(TASK GOAL):
Among the lines below, take the one holding "## On a chip", the one holding "## Trying a fix", and all lines between them. Set them down exactly.

RECORDS SHOWN START

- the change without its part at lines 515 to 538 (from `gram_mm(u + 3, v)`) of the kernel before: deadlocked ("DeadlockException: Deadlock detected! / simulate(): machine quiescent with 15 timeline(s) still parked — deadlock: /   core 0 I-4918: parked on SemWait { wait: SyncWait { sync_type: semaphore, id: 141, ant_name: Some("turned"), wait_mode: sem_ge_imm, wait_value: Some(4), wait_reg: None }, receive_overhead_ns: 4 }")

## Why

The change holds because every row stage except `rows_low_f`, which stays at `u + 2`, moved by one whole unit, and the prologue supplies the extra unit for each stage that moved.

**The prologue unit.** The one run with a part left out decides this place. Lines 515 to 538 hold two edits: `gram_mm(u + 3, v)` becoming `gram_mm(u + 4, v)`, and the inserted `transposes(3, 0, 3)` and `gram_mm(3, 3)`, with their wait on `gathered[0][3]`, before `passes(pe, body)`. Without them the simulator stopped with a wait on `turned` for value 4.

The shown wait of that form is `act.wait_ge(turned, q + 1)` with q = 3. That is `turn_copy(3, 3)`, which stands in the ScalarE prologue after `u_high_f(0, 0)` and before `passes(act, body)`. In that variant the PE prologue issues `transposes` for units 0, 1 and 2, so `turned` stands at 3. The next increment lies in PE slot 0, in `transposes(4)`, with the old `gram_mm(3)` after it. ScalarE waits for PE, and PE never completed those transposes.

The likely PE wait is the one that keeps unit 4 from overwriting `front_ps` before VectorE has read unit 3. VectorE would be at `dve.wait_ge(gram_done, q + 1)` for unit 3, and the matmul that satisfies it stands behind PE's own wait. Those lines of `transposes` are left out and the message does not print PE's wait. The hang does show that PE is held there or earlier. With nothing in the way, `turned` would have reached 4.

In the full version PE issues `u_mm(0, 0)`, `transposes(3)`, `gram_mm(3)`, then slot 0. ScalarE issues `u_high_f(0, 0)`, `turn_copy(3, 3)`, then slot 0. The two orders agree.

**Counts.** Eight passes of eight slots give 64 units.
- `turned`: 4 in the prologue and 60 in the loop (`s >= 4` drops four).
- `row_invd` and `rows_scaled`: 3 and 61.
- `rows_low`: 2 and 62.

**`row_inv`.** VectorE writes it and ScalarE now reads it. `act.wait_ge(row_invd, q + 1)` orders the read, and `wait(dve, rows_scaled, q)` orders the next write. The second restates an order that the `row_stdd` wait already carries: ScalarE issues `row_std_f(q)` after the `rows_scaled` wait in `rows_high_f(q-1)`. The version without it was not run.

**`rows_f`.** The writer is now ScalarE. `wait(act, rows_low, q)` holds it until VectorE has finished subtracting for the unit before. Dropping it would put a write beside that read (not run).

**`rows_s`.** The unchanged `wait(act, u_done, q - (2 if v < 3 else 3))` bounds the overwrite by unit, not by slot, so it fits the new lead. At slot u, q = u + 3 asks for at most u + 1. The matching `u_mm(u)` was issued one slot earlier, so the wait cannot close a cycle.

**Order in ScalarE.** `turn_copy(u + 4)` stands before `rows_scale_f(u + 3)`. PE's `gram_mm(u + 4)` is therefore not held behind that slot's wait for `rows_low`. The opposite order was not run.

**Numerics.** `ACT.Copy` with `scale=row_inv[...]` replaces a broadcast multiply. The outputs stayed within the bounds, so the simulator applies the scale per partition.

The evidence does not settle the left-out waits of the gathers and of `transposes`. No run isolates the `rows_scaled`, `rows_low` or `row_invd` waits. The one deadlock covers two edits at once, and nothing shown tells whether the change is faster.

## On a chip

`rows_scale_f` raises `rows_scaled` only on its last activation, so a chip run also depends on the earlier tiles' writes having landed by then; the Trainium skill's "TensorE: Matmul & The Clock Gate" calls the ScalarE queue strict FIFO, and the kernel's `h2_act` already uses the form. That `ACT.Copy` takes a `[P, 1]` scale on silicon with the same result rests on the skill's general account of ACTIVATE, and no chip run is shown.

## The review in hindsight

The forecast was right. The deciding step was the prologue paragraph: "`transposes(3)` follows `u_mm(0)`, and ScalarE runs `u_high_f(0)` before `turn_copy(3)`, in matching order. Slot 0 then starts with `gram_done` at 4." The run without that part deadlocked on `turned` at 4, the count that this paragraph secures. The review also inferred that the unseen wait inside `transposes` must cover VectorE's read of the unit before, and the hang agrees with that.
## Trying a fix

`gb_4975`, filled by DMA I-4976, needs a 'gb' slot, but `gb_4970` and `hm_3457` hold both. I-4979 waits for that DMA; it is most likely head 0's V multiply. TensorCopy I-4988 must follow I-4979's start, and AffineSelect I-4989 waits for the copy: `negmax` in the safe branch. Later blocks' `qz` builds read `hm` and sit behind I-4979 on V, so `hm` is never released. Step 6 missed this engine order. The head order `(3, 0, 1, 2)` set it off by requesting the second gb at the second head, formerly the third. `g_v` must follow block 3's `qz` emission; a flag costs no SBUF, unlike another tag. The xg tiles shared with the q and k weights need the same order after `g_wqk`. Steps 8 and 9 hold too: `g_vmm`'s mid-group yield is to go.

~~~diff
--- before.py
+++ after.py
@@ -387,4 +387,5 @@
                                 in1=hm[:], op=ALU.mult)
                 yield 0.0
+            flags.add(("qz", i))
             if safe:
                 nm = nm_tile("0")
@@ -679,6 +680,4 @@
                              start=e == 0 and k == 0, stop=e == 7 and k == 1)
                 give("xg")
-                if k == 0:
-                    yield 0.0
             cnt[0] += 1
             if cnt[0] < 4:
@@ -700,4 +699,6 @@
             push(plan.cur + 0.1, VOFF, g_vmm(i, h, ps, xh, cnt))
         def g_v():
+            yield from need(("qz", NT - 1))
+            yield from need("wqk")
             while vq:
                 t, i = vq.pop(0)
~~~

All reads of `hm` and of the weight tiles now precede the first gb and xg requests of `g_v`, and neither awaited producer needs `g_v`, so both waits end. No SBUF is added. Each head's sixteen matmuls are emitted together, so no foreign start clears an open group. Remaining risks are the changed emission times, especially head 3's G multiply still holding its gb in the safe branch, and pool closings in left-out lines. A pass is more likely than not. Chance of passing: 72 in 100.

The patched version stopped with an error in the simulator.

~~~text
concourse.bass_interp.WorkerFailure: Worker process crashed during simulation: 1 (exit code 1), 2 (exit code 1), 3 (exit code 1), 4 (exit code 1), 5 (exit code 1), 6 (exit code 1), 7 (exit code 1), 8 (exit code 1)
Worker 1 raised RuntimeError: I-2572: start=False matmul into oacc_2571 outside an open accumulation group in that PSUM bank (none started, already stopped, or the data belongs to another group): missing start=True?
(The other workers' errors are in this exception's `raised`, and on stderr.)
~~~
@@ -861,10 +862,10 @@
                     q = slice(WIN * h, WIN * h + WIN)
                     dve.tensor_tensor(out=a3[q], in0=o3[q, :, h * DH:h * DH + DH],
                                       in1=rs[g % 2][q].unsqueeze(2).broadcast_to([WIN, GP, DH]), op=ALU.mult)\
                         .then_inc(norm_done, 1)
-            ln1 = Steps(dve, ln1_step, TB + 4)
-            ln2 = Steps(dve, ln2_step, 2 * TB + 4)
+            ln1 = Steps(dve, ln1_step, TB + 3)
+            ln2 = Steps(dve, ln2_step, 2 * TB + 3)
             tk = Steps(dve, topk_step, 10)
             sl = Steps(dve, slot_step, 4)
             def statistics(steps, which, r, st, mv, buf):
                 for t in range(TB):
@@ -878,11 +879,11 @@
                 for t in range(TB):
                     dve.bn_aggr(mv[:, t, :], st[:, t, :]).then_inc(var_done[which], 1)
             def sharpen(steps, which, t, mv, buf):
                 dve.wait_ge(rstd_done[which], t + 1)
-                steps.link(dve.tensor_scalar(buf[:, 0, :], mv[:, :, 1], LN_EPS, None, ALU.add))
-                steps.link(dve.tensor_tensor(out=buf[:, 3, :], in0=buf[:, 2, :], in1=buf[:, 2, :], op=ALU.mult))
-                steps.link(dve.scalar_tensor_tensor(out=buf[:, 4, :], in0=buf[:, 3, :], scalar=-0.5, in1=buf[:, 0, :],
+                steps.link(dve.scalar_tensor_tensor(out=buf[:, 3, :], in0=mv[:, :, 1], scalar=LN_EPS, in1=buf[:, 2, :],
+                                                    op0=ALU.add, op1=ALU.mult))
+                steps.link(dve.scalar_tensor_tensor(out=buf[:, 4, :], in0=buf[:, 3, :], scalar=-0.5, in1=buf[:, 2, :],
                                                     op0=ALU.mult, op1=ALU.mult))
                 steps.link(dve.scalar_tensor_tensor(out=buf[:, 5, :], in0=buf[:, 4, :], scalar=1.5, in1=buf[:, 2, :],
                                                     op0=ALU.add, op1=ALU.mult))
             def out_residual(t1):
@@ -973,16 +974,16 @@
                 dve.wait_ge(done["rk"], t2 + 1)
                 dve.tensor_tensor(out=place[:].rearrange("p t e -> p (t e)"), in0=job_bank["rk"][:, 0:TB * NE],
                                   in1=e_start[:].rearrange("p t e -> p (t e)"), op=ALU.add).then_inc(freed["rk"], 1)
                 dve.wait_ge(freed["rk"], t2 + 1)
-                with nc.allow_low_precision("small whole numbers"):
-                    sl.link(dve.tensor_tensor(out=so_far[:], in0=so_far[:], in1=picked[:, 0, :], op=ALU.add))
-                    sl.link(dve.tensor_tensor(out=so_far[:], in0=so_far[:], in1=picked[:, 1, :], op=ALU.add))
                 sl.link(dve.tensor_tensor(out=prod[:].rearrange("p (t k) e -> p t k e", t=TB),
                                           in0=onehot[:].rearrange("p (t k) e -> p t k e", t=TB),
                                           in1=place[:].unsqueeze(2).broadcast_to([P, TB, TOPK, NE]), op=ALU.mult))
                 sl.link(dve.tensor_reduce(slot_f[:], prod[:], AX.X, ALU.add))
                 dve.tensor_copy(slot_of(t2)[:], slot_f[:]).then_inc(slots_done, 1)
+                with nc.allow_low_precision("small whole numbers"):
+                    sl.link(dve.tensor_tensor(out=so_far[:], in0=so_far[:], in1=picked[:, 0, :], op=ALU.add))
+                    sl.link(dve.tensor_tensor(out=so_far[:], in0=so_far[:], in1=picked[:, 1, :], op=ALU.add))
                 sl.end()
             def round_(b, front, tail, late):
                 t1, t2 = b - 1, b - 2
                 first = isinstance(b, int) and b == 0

RECORDS SHOWN END

(EXERCISE RESULT):
## On a chip

`rows_scale_f` raises `rows_scaled` only on its last activation, so a chip run also depends on the earlier tiles' writes having landed by then; the Trainium skill's "TensorE: Matmul & The Clock Gate" calls the ScalarE queue strict FIFO, and the kernel's `h2_act` already uses the form. That `ACT.Copy` takes a `[P, 1]` scale on silicon with the same result rests on the skill's general account of ACTIVATE, and no chip run is shown.

## The review in hindsight

The forecast was right. The deciding step was the prologue paragraph: "`transposes(3)` follows `u_mm(0)`, and ScalarE runs `u_high_f(0)` before `turn_copy(3)`, in matching order. Slot 0 then starts with `gram_done` at 4." The run without that part deadlocked on `turned` at 4, the count that this paragraph secures. The review also inferred that the unseen wait inside `transposes` must cover VectorE's read of the unit before, and the hang agrees with that.
## Trying a fix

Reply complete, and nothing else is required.